Op beide scholen is het plezier en de interesse van de leerlingen voor de lessen waarin ze de eigen

devices mogen gebruiken groter dan voor de reguliere lessen. In het tweede projectjaar ligt de

gemiddelde score op de schaal voor plezier/interesse nog hoger voor de BYOD-lessen. Dit geldt niet

voor de gemiddelde score op de schaal voor de mate van ervaren competentie, deze daalt met de tijd.

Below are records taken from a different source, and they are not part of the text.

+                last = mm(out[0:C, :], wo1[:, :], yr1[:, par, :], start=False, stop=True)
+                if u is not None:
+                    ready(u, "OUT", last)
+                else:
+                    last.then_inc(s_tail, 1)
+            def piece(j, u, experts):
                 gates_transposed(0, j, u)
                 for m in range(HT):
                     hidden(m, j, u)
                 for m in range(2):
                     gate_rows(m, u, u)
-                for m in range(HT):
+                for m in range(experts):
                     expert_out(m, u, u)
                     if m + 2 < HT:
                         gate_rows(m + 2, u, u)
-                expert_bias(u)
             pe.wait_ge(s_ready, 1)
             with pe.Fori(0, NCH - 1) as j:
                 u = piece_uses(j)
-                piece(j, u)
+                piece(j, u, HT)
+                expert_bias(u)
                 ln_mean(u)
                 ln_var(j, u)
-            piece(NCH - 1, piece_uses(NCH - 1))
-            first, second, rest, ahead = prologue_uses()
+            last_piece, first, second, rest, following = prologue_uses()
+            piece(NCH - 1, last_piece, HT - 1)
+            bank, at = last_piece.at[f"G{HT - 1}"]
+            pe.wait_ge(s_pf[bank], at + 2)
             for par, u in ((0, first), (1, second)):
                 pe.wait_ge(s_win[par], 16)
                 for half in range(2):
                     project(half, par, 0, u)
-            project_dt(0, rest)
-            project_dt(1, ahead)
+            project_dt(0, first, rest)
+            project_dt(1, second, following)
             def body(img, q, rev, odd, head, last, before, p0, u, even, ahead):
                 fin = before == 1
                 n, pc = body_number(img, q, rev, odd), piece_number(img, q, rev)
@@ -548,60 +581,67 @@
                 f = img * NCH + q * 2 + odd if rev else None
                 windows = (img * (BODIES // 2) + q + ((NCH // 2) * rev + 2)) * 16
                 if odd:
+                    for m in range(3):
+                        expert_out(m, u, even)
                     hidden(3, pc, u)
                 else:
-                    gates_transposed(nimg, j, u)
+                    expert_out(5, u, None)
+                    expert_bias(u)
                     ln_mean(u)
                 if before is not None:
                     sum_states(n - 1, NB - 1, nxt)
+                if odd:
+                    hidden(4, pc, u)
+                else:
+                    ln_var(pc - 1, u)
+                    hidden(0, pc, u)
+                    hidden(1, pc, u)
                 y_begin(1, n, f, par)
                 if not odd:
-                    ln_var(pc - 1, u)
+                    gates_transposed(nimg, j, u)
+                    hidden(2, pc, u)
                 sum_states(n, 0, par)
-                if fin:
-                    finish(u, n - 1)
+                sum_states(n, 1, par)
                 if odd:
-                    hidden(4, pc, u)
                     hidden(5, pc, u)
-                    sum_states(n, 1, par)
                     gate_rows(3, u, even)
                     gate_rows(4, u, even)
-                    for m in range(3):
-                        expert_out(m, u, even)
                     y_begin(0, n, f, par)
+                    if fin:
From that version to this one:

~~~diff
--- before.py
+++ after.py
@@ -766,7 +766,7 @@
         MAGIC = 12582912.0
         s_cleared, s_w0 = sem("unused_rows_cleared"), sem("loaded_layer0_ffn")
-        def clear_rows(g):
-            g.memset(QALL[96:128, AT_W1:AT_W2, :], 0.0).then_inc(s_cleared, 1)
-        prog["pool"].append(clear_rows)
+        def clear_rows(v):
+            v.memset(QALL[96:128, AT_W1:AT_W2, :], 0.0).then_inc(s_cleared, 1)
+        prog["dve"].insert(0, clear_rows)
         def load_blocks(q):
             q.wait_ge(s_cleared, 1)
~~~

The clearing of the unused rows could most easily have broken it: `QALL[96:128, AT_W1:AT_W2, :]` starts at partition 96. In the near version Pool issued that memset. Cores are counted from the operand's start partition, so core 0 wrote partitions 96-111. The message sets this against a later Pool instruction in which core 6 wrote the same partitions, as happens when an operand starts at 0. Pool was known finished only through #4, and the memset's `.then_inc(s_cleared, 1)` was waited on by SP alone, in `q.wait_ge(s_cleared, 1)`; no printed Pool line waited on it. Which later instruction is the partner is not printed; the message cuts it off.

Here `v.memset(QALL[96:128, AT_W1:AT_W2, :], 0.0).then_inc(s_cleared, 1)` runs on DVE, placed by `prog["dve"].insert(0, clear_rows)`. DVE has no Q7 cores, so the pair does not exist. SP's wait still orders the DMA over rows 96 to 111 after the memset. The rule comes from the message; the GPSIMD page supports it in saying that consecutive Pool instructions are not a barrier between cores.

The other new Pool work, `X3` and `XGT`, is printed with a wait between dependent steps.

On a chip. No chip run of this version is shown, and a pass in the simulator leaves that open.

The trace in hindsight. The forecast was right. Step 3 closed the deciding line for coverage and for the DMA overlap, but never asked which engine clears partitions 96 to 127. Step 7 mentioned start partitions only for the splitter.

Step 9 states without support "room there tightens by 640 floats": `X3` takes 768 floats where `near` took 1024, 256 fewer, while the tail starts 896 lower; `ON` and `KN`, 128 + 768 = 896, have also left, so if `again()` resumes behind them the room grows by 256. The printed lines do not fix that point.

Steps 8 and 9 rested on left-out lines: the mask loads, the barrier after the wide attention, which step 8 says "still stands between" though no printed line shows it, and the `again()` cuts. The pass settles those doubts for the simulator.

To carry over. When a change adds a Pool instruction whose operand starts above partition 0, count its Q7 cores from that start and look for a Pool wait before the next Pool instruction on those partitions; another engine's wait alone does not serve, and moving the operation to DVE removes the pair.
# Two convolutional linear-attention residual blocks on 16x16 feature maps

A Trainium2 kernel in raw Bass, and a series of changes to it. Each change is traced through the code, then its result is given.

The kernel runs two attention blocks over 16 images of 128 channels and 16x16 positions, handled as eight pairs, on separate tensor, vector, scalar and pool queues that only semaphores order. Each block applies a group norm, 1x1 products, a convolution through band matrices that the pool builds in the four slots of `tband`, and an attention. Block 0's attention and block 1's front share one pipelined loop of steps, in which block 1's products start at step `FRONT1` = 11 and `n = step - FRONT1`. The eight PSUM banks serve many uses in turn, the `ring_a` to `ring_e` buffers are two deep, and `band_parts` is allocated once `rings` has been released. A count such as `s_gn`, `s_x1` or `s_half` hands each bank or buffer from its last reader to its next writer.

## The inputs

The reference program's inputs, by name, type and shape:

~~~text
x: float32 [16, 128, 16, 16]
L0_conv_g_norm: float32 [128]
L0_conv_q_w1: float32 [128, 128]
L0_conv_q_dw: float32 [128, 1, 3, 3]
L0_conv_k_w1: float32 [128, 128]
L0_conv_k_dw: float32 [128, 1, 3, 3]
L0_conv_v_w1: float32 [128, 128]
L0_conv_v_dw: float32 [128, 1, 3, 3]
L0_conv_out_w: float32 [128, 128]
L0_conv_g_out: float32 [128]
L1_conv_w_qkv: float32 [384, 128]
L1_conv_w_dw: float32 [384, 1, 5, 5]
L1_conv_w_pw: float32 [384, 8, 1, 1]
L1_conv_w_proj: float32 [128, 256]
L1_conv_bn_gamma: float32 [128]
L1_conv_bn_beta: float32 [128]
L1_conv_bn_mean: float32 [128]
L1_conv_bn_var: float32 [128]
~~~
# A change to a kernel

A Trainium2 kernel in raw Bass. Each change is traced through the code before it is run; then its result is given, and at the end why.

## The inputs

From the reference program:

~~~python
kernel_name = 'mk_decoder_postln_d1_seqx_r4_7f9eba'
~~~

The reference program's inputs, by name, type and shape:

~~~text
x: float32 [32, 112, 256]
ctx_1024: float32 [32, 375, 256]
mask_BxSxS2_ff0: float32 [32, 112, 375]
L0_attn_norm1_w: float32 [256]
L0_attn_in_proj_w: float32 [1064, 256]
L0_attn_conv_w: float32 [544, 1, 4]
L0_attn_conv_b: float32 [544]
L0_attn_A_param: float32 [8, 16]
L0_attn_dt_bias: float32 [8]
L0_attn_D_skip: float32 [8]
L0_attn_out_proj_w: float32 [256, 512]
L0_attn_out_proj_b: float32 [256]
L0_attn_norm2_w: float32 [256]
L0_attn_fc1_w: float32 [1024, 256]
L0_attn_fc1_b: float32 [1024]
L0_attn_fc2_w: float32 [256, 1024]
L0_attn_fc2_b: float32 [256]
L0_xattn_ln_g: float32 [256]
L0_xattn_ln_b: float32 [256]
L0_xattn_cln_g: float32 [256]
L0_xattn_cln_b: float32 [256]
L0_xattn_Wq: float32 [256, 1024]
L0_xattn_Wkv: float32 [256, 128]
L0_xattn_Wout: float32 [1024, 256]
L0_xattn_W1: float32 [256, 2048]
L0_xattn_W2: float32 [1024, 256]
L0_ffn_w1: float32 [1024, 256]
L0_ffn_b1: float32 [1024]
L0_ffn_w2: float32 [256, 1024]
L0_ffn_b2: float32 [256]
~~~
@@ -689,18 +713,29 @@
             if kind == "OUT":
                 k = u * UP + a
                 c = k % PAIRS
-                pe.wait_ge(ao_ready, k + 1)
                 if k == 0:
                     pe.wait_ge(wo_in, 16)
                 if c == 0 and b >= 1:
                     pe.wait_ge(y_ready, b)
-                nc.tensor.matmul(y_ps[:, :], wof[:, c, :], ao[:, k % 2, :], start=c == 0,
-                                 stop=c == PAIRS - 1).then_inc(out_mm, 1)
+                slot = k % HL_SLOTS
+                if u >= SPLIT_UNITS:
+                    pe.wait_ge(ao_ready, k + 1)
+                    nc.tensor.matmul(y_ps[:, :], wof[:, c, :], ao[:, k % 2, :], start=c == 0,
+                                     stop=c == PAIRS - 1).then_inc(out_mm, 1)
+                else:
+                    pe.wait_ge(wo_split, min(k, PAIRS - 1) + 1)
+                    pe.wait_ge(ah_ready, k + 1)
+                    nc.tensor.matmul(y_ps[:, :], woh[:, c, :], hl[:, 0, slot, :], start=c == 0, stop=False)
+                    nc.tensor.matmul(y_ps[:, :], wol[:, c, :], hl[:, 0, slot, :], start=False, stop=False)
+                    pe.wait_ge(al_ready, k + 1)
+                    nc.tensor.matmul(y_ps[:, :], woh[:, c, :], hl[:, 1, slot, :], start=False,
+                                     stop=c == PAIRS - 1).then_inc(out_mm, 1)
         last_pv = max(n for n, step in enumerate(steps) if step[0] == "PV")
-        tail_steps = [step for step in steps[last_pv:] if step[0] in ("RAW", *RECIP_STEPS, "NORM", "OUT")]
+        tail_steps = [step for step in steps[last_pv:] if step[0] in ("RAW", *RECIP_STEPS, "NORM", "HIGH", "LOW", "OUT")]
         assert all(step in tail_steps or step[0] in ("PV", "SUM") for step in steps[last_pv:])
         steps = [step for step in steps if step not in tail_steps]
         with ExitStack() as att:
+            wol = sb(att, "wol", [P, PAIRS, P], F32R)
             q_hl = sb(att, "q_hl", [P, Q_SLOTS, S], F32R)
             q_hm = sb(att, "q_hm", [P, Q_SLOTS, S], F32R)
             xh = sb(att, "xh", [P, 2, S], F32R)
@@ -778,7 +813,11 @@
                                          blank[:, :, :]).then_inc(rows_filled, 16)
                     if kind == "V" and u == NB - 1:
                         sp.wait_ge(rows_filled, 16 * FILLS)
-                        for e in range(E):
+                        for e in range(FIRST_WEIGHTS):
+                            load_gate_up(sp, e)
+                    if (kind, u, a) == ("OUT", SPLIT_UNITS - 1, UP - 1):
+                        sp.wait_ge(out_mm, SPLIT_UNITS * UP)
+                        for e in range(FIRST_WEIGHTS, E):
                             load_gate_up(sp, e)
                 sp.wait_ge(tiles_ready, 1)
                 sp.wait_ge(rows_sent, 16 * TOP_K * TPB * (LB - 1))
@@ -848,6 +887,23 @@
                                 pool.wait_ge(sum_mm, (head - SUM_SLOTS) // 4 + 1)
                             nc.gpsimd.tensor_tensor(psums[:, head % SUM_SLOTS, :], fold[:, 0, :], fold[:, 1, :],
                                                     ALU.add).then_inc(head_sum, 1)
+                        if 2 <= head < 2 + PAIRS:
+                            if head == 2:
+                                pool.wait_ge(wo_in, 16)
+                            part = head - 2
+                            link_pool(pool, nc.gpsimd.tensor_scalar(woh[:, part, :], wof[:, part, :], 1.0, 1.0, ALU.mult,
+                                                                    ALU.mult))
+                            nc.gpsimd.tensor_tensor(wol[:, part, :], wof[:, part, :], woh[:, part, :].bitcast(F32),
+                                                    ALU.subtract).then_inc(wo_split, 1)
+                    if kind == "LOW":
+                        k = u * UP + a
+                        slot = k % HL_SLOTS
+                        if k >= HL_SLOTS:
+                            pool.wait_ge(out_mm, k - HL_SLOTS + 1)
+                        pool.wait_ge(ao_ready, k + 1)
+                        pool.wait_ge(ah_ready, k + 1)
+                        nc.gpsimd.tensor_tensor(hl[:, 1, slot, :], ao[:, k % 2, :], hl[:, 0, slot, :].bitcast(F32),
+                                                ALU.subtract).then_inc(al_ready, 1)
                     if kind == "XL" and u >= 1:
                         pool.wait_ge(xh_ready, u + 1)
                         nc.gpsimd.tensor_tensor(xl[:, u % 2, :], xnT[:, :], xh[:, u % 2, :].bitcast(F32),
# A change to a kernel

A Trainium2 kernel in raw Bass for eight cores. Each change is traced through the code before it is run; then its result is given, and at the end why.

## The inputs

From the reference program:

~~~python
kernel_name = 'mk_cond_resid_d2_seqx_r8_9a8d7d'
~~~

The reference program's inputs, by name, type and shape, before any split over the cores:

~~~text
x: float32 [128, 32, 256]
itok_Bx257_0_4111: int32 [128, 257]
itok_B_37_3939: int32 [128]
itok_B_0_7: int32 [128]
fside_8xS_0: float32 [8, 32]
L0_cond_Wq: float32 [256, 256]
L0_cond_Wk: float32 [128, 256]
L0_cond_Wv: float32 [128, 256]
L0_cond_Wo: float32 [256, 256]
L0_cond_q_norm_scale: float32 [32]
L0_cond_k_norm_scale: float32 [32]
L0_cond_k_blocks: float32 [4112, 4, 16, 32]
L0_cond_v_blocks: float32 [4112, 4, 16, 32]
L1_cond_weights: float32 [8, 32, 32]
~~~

De leerlingen op beide scholen lijken zich wat minder competent te voelen in de BYOD-lessen dan in

de reguliere lessen. Ook voor hen is het wellicht onwennig geweest.

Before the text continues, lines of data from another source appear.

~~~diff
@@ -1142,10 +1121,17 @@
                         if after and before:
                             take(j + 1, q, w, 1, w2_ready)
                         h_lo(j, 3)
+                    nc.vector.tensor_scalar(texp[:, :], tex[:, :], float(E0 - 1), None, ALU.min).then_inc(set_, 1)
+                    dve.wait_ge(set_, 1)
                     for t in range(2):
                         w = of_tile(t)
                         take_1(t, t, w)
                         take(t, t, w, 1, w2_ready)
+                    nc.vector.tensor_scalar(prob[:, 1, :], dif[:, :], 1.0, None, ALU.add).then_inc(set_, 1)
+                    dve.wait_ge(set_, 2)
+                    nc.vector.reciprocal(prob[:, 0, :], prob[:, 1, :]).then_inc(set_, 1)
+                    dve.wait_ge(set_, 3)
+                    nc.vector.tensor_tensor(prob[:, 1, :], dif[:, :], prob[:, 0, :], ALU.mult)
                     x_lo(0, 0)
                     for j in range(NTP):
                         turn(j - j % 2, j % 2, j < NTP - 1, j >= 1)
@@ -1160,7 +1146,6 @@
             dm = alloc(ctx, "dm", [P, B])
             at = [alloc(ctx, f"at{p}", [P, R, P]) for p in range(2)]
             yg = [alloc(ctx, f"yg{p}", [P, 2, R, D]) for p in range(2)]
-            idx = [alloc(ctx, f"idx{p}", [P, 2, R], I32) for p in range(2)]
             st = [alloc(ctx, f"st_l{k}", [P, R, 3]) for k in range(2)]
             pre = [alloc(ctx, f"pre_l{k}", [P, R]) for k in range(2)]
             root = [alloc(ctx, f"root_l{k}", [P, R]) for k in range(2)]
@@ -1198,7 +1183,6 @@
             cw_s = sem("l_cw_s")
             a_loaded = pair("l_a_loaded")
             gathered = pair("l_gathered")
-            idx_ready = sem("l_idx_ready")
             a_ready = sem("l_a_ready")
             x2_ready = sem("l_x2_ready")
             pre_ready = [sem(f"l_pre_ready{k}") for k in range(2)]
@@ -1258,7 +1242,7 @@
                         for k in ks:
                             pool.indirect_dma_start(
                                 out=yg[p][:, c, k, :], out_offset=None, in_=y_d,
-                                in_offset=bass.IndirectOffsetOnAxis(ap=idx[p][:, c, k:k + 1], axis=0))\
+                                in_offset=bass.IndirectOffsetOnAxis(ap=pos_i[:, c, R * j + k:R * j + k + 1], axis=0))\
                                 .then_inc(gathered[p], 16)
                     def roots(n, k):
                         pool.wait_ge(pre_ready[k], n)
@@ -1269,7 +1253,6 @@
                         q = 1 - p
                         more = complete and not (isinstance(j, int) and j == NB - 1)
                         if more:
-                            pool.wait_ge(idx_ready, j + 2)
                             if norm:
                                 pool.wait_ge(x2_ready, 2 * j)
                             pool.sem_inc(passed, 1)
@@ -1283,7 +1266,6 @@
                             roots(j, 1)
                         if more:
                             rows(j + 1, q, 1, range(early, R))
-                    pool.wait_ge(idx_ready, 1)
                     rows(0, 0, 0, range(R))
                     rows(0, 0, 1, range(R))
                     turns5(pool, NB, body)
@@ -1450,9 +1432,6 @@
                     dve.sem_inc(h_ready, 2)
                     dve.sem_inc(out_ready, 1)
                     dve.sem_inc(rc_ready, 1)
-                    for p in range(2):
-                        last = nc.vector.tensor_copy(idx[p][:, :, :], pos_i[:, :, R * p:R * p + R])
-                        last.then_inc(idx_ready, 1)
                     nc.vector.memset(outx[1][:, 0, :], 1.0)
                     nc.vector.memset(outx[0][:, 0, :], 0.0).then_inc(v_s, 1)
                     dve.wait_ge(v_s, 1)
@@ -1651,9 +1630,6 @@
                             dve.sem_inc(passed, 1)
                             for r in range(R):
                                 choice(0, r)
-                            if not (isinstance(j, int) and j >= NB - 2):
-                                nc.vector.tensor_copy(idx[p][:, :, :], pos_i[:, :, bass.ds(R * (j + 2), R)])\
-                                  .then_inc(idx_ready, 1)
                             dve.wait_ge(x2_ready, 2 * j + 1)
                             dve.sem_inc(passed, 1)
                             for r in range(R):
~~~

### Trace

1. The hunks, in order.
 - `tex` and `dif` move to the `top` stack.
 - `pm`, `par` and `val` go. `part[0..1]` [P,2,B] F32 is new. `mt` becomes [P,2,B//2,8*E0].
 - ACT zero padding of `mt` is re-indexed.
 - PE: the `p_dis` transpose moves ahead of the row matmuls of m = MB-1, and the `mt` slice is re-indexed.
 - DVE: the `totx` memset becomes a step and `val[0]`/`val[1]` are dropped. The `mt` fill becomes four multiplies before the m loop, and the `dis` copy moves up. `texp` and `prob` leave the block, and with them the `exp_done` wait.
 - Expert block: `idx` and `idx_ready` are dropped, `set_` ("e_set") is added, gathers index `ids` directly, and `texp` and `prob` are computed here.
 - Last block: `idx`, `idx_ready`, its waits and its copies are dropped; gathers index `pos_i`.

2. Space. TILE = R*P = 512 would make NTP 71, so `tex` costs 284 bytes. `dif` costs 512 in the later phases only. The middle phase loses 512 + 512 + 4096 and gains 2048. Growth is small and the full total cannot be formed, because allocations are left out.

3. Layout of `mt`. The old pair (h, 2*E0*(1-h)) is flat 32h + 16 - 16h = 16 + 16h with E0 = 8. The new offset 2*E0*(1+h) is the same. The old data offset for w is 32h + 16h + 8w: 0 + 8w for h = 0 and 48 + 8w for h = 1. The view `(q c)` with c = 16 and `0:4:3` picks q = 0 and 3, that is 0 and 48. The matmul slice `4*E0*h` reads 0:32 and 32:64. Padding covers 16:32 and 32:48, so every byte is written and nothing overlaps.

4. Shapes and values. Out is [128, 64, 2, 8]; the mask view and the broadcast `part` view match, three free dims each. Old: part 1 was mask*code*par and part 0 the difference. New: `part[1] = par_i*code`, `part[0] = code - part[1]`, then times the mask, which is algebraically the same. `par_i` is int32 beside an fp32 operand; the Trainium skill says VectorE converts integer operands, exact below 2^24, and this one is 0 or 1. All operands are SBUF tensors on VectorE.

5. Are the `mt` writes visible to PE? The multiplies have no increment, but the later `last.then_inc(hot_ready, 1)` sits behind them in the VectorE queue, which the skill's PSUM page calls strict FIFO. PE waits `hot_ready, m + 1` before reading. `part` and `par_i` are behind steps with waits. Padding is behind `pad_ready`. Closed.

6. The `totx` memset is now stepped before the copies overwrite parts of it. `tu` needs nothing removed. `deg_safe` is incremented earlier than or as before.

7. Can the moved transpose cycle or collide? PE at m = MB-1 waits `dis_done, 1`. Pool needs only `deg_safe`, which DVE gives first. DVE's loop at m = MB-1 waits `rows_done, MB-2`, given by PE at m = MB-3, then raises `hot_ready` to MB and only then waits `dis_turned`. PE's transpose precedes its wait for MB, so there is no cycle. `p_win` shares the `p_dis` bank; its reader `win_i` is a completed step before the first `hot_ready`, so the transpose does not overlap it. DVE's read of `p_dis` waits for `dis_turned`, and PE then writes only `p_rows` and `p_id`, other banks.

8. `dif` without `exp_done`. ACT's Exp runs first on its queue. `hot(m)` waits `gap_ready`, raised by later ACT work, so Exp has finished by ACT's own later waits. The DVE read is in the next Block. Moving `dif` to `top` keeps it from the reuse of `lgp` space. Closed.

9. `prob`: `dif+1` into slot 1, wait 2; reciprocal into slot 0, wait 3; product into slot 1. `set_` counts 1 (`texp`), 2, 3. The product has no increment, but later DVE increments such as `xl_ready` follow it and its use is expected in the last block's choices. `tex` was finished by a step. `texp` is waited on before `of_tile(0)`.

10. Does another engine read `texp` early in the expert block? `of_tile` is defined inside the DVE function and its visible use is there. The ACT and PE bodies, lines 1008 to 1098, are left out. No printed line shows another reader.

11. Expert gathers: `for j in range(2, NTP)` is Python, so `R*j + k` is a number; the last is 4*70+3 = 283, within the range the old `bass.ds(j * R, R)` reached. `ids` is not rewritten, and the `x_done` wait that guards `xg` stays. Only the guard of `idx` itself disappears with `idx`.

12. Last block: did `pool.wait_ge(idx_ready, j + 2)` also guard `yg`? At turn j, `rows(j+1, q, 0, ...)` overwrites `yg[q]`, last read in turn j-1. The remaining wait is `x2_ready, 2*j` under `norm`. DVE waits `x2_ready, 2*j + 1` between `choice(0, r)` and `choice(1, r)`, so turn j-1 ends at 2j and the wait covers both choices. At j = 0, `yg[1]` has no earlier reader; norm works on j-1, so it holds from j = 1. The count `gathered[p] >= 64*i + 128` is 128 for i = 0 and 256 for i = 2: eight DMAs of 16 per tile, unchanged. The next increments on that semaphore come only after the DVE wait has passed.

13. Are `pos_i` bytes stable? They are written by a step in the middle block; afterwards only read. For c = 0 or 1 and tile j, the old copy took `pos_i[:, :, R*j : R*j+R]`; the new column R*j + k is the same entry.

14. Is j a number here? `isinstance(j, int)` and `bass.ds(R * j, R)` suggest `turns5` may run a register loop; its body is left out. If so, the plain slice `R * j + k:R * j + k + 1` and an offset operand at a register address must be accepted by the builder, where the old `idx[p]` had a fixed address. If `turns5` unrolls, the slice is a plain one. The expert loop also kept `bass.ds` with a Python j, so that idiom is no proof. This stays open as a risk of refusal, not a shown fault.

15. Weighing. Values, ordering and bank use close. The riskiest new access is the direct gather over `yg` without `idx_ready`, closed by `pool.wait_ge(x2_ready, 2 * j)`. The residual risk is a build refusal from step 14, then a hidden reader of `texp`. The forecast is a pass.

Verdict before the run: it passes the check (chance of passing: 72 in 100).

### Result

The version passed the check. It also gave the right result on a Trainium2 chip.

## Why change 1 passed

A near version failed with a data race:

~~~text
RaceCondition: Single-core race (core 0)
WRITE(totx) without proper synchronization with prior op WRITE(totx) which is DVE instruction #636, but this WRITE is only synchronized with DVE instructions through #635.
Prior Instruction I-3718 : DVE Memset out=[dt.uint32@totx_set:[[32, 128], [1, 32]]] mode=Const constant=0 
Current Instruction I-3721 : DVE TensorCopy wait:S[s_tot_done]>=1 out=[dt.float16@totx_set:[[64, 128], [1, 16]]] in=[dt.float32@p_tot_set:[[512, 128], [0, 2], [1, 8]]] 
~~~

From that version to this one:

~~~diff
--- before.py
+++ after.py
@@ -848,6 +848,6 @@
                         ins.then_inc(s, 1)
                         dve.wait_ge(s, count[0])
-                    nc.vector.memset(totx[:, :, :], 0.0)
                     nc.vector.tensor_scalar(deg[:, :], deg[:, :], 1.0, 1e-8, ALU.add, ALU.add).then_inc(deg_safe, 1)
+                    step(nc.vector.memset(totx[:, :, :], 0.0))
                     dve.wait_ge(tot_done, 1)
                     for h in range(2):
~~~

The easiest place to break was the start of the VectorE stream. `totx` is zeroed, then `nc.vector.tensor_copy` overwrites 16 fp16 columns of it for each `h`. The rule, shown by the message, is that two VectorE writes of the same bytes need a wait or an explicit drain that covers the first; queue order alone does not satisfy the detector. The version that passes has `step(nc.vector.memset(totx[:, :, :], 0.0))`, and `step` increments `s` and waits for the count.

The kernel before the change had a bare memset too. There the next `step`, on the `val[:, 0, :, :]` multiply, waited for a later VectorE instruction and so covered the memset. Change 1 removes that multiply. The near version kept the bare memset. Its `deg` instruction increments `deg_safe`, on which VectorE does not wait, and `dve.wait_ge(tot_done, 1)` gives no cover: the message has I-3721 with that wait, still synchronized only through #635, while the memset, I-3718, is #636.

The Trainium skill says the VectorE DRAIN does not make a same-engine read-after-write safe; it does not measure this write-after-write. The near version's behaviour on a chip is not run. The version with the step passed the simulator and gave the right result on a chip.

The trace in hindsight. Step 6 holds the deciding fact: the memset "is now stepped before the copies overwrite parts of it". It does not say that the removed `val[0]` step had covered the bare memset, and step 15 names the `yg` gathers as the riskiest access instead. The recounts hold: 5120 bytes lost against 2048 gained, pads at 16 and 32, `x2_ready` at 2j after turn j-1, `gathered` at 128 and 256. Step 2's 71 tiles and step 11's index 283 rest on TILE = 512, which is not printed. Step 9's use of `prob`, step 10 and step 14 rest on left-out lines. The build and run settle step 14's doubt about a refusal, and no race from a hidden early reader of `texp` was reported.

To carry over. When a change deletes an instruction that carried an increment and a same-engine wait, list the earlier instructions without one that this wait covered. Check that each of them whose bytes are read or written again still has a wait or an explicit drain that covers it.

Op beide scholen blijkt een aanzienlijke groep van de leerlingen erg positief over de BYOD-lessen en

zij ervaren zelf positieve effecten op hun motivatie, ict-vaardigheden en zelfs ict-gebruik thuis. In de

uitrolfase van het project, 2013-2014, oordelen op al deze punten meer leerlingen positief. Hieruit blijkt

dat de pilot een duidelijke doorwerking heeft gehad.

5.6. Tot besluit

Het project School-IT laat zien dat het inzetten op BYOD bij de leerlingen duidelijk aanslaat. Er is

sprake van een positief effect op de motivatie, leerlingen vinden de lessen aanzienlijk leuker en het

draagt volgens hun eigen zeggen bij aan hun ict-gebruik en ict-vaardigheden. Dit lijkt niet alleen een

korte termijn effect, de reacties van de leerlingen in de verbredingsfase zijn nog positiever. Natuurlijk

is dan nu nog niet bekend of er geen gewenning gaat optreden op de langere termijn. Een

aandachtspunt is het gevoel van competentie van leerlingen. De ict-vaardigheden van leerlingen

verschillen en ook de mediaprofielen: niet elke leerling is een netwerker of producer. Het inzetten van

eigen devices doet een beroep op de ict-vaardigheden en –houding van de leerlingen. Om te

voorkomen dat de leerlingen zich minder competent voelen in de BYOD-lessen, is het van belang

rekening te houden met de verschillen in vaardigheden en houding tussen de leerlingen. Ook het

verschil in (de kwaliteit van) devices waarover de leerlingen beschikken, blijkt een aandachtspunt.

De leraren hebben in dit project veel zelf uit moeten vinden, conform de opzet van dit project. In het

eerste jaar zijn ze daarbij aangelopen tegen een soms nog tekort schietende ict-infrastructuur. Ook

bleek het vinden van geschikte en zinvolle ict-toepassingen niet gemakkelijk, zeker niet bij een nog

niet sterk gearticuleerd onderwijsconcept voor BYOD. Gerichte ondersteuning in de verschillende

fasen van experimenteren en implementeren, lijkt wenselijk, mede vanuit het besef dat de

ondersteuningsvragen variëren al naar gelang de fasen. De behoefte aan een gedragen, schoolbrede

visie op leren met ict en de vertaling in wat dit betekent voor de inrichting van de (vak)lessen, is bij

veel leraren groot. Ook de behoefte aan kennisuitwisseling is bij de leraren duidelijk aanwezig, maar

allereerst laagdrempelig, op een concreet niveau, in de eigen school. Hier zou de schoolleiding sterk

op in moeten zetten en wellicht dat van daaruit de behoefte ontstaat verbindingen te maken met

anderen, buiten de school en zelfs in het buitenland.